ISLAMABAD: Artificial intelligence tools are being systematically used in India to generate and distribute sexualized imagery targeting Muslim women, according to an Al Jazeera investigation highlighted on Monday.
Victims interviewed by the network described AI-generated content that “looked so real" it became difficult to convince others it was fabricated.
According to Al Jazeera, 24-year-old Jamia Millia Islamia University graduate Ayoub was targeted with an AI-generated video that falsely portrayed her as a Muslim woman "selling her body" to Hindu men. The fabricated clip used photographs from her university years and misidentified people in the images, including her own brother.
"It looked so real that if someone, even my parents, saw the video, they would think it was real," she said.
This is part of a wider pattern of digital abuse that has disproportionately targeted Muslim women in India over recent years, from online "auction" apps to deepfakes and harassment campaigns.
In 2021, the "Sulli Deals" app uploaded photographs of dozens of Muslim women, including journalists, activists, and students, without their consent and falsely listed them as being "for sale."
The following year, a similar platform, "Bulli Bai," displayed images of more than 100 Muslim women in what police described as a deliberate attempt to harass and humiliate them.
According to the Internet Freedom Foundation, both cases were investigated by the Intelligence Fusion and Strategic Operations unit of the Delhi Police's Special Cell, which filed a 2,000-page chargesheet.
Expert opinion
Rights advocates say the emergence of generative AI has made such abuse easier to carry out and harder to detect.

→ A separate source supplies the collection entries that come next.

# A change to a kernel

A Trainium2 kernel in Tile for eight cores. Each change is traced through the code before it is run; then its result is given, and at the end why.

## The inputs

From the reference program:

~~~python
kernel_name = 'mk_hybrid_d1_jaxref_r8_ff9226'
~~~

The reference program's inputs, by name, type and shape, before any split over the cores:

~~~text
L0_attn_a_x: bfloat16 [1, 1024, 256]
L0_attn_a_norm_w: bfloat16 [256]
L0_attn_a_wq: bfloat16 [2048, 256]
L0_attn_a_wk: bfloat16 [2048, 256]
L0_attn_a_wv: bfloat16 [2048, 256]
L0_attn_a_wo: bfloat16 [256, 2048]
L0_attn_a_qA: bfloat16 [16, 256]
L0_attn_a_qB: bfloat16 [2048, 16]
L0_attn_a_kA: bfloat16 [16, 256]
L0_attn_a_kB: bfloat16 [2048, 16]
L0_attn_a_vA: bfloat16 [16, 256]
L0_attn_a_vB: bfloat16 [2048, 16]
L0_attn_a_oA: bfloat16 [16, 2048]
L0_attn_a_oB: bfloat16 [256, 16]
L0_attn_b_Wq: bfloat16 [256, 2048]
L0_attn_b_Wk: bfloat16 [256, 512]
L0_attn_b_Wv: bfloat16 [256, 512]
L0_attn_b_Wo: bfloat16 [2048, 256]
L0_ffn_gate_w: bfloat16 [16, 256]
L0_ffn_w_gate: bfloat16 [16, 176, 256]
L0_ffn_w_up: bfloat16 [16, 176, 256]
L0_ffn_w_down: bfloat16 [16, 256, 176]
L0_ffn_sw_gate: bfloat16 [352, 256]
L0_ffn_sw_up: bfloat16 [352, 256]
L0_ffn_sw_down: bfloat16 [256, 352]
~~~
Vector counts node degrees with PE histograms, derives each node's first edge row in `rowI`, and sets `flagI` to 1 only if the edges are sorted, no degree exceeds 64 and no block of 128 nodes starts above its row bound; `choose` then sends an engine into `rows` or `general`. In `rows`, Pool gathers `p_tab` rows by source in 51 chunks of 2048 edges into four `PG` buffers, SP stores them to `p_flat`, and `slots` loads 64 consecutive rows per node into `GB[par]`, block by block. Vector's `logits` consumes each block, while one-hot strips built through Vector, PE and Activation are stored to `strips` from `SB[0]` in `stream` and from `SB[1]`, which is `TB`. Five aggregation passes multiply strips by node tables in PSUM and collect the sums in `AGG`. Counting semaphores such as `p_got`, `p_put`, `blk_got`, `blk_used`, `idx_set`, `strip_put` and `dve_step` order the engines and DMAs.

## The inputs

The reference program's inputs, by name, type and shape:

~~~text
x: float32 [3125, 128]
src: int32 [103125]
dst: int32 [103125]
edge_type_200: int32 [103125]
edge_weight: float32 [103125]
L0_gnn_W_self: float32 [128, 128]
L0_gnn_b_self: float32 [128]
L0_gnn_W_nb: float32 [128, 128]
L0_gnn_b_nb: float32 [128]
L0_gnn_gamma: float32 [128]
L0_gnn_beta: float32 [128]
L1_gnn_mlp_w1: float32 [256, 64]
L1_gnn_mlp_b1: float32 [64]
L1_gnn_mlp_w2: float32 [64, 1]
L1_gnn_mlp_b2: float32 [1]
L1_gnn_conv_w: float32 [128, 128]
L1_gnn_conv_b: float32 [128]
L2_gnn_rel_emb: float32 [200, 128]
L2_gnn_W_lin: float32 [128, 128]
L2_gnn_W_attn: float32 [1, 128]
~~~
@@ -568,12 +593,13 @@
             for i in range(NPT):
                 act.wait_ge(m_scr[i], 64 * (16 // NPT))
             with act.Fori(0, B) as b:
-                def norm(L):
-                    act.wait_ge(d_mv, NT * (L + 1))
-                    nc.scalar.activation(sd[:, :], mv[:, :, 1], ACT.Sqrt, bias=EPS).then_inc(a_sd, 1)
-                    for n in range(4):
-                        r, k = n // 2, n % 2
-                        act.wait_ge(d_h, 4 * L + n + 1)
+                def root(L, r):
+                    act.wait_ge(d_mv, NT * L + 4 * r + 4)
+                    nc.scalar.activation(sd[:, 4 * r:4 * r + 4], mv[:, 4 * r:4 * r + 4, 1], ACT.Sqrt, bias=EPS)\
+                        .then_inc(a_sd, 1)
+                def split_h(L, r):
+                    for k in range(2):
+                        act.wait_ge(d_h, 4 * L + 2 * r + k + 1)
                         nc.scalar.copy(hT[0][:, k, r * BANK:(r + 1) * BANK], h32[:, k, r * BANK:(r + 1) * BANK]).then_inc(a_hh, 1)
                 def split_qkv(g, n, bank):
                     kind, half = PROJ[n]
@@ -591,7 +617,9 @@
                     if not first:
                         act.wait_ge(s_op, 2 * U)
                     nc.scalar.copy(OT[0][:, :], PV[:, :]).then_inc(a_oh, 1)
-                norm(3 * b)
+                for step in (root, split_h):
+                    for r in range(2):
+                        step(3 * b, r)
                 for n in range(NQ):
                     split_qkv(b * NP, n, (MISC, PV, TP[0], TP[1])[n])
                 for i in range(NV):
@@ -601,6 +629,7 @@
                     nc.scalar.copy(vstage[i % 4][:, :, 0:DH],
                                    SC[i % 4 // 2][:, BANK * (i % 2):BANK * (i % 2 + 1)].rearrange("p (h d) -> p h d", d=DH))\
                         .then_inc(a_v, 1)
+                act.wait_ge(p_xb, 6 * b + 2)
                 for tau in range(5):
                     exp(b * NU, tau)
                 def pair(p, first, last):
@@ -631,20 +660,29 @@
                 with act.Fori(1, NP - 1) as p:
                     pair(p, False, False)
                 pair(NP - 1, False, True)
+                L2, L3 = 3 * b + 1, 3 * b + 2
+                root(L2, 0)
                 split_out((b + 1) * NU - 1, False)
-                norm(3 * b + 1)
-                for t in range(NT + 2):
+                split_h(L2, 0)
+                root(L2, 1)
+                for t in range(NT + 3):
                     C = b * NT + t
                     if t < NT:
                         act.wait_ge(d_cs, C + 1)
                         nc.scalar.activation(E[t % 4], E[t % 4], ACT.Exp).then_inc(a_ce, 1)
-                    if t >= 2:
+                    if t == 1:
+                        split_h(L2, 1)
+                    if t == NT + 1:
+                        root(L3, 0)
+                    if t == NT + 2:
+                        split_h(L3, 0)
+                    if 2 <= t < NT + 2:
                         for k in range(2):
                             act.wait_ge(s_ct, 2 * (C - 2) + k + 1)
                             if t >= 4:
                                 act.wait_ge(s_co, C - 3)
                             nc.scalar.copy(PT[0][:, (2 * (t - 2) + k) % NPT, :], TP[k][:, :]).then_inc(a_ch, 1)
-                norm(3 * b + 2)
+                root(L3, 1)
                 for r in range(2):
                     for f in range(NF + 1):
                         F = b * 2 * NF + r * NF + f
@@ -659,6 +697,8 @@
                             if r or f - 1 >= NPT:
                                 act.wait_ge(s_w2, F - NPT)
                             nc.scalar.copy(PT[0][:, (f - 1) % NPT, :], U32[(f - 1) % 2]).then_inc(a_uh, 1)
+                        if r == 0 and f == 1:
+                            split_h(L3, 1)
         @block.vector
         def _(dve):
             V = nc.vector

Al Jazeera cited a study by the Washington-based Center for the Study of Organized Hate (CSOH), which analyzed 1,326 publicly available AI-generated posts from 297 accounts across X, Facebook, and Instagram between May 2023 and May 2025. It found that sexualized portrayals of Muslim women attracted the highest engagement of any category of anti-Muslim content, generating more than 6.7 million interactions across the three platforms.
International organizations have also documented the broader impact of digital abuse on women. A global study by UN Women and partner organizations found that more than two-thirds of women journalists, activists, and human rights defenders experienced online violence, with many later facing offline harassment or threats.
UNESCO has warned that women journalists worldwide are increasingly facing AI-driven harassment, including deepfakes and disinformation campaigns designed to damage their credibility and silence their reporting.
Nearly three-quarters of women journalists surveyed by UNESCO reported experiencing online violence.
A report by Sensity AI, an Amsterdam-based cybersecurity company, found that 96% of deepfake videos online were non-consensual pornographic content, with 99% of those targeting women.
Failing legal frameworks
India's Information Technology Act, 2000, contains no explicit definition of deepfakes or AI-generated synthetic media.
Existing provisions used in prosecutions include Section 66E, which criminalizes the non-consensual publication of private images and carries a maximum sentence of three years imprisonment and a fine of 200,000 rupees ($2,400); and Sections 67 and 67A, which prohibit publication of obscene and sexually explicit material in electronic form, with penalties of up to five years imprisonment.
Legal experts, including lawyers from Anand and Anand and scholars writing for the NUJS Law Review, say current penalties are not strong enough to address the rise in AI misuse, noting that there is no specific law defining or penalizing deepfakes, making it difficult to take legal action.
This gap is serious enough that a Member of Parliament introduced a special Regulation of Deepfake Bill during the Winter Session of Parliament in December 2025.
"Islamophobia and misogyny aren't separate phenomena; they feed off each other," the CSOH report said. "The widespread adoption of generative AI in India may result in an explosion of such content with grave implications for religious minorities."